Solved – Setting bias of output layer for imbalanced datasets

machine learningneural networks

From a blog post from Andrej Karpathy on training neural networks:

Initialize the final layer weights correctly. E.g. if you are regressing some values that have a mean of 50 then initialize the final bias to 50. If you have an imbalanced dataset of a ratio 1:10 of positives:negatives, set the bias on your logits such that your network predicts probability of 0.1 at initialization.

I don't understand the bolded sentence at all. What does predict 0.1 mean? Is it that all the outputs should be 0.1? How would one go about doing that?

Best Answer

He is referring to a problem where you have a one output, a sigmoid neuron. When you initialize the weights of the network you can set bias to approximately $-2.3$.

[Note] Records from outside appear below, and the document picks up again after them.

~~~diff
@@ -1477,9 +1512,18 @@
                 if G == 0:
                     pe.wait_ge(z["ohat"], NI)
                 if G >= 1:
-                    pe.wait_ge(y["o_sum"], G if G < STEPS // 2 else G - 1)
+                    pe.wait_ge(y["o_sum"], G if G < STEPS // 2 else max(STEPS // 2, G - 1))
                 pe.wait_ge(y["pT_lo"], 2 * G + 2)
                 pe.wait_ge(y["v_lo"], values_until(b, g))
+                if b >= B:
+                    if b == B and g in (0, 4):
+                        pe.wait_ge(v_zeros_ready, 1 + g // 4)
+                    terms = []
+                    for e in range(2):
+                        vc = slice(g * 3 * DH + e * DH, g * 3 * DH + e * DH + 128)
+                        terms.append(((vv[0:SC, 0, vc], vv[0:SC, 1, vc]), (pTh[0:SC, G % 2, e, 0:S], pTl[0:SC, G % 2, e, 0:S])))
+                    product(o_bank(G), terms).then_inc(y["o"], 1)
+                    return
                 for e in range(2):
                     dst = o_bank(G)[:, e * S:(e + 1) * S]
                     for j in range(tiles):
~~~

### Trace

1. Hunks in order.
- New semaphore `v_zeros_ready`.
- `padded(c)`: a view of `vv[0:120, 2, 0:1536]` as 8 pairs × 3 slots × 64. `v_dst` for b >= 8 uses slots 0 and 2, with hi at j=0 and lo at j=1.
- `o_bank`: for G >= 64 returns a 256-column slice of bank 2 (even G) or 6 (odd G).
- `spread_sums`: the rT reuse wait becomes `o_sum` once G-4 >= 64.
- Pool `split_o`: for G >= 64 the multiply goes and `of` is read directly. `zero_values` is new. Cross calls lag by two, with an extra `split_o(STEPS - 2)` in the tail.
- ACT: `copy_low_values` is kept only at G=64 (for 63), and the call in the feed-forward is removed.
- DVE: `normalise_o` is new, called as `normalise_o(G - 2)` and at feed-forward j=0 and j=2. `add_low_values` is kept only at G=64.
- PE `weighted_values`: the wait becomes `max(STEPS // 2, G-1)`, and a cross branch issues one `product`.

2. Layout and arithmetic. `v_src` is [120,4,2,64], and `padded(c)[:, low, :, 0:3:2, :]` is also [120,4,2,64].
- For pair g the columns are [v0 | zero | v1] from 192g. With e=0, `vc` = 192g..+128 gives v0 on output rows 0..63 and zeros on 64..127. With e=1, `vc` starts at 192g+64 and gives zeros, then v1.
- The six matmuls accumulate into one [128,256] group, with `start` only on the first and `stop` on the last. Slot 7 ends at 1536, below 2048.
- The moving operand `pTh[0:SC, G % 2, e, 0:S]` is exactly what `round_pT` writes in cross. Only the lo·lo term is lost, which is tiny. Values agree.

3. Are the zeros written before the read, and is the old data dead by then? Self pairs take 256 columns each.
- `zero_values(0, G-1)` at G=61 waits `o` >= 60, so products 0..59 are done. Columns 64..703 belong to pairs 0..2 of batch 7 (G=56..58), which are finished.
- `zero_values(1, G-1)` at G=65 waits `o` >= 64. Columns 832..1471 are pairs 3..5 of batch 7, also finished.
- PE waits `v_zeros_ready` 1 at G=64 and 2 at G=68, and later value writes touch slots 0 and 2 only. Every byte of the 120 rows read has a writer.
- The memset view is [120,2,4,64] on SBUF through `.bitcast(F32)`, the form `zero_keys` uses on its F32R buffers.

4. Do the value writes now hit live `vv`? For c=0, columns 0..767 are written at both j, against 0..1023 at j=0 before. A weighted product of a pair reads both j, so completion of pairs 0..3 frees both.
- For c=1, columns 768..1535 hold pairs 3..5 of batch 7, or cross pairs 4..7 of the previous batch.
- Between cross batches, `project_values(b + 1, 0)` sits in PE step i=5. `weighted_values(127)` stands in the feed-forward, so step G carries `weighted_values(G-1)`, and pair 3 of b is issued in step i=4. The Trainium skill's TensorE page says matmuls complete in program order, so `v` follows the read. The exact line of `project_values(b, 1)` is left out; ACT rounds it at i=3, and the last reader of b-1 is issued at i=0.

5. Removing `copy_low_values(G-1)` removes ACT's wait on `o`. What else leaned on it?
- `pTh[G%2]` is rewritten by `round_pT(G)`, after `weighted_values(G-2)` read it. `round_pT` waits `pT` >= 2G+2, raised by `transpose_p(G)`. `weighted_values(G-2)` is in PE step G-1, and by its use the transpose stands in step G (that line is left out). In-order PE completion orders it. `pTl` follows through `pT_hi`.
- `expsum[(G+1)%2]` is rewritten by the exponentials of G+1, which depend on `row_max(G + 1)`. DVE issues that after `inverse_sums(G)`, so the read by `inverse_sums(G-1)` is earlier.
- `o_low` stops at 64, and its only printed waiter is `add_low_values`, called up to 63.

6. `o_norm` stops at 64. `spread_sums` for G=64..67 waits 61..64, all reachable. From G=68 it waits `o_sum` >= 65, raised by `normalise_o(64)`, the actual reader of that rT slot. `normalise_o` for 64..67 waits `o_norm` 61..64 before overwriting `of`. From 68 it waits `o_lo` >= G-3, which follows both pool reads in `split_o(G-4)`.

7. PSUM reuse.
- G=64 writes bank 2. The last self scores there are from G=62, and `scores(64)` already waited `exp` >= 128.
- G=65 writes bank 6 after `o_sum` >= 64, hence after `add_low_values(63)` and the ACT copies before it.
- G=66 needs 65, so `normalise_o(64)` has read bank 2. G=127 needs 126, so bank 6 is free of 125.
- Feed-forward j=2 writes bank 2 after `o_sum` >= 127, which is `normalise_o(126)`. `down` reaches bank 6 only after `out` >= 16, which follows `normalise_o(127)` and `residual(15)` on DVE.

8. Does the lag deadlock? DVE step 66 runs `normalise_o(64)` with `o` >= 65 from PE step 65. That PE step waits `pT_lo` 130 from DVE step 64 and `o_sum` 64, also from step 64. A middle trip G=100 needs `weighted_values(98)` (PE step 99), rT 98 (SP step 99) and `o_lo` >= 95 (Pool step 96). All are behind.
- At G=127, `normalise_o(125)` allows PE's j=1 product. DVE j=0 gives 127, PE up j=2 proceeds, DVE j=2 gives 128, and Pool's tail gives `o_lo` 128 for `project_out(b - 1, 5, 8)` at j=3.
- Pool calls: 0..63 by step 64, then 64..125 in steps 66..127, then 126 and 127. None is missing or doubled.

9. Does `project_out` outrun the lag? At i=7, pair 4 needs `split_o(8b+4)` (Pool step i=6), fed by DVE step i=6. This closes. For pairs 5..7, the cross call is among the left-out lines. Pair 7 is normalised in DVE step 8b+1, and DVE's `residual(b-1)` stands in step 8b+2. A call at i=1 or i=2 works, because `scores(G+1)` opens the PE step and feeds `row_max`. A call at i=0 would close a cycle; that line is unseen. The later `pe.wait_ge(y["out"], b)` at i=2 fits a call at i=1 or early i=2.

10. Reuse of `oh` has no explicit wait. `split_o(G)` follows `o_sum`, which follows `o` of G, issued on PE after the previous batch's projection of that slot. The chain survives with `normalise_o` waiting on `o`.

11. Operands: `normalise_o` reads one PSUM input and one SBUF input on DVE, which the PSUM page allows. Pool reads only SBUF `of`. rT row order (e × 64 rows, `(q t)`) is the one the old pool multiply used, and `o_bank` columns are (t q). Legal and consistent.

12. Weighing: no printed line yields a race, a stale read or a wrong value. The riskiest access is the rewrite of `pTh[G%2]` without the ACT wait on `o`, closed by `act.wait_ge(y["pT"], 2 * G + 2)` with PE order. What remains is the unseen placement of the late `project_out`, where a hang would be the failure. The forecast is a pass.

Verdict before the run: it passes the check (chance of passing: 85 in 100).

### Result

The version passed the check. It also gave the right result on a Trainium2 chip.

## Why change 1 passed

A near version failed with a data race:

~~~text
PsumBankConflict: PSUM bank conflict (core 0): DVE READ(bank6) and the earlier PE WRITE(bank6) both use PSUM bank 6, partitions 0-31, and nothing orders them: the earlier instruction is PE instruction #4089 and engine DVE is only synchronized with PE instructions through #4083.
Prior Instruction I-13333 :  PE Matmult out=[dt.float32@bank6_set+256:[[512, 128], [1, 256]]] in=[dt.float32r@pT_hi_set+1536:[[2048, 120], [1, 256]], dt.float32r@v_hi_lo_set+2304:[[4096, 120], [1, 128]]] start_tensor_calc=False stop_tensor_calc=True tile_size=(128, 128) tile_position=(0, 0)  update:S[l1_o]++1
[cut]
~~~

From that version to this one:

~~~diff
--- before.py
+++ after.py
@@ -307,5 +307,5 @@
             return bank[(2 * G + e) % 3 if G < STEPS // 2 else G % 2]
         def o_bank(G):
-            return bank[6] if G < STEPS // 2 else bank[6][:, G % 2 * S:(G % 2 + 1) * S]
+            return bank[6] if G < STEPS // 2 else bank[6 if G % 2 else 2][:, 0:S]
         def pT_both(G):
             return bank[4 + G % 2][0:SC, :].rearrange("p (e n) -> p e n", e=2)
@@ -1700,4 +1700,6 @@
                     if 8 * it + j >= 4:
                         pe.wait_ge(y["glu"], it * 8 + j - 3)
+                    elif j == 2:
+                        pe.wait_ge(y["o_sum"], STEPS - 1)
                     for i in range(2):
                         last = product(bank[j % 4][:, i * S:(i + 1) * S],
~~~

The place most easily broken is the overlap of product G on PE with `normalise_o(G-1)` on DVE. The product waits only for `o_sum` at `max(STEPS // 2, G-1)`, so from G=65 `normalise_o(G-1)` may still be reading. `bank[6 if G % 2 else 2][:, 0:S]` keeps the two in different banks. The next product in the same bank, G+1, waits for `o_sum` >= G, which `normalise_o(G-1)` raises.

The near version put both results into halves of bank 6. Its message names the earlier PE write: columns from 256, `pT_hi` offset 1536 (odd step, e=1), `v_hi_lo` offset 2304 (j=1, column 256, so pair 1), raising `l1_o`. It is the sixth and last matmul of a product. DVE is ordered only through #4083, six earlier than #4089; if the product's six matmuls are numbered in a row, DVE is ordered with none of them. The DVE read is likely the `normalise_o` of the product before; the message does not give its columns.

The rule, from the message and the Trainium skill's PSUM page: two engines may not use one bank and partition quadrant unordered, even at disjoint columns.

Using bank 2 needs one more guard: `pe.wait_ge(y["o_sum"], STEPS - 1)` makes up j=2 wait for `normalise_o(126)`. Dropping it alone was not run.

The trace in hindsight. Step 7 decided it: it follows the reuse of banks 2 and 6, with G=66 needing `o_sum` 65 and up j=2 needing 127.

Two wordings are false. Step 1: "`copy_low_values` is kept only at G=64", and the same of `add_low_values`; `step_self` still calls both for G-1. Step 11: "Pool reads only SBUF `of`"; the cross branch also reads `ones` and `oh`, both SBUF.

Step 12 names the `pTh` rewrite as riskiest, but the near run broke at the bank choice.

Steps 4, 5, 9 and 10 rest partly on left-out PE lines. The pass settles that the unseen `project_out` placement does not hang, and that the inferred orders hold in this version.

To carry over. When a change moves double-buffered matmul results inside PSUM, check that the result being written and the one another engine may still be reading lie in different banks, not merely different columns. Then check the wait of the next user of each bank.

Why? The last layers bias is going to be dependant only on the statistics of the data, since it doesnt have any connection to the input. Meaning that if you have an imbalanced dataset, where you have 10 times as much negative examples as positive, and the network would consist only of this bias, then it would output on average the number 1/11. Output of 1/11 corresponds to input to sigmoid layer equal to $-log(10)$, which is $-2.3$

And as a comment, the unbolded sentence is bullshit. It's much better to normalize the targets in the data. Don't take someone's word for granted just because they are a big name in the field.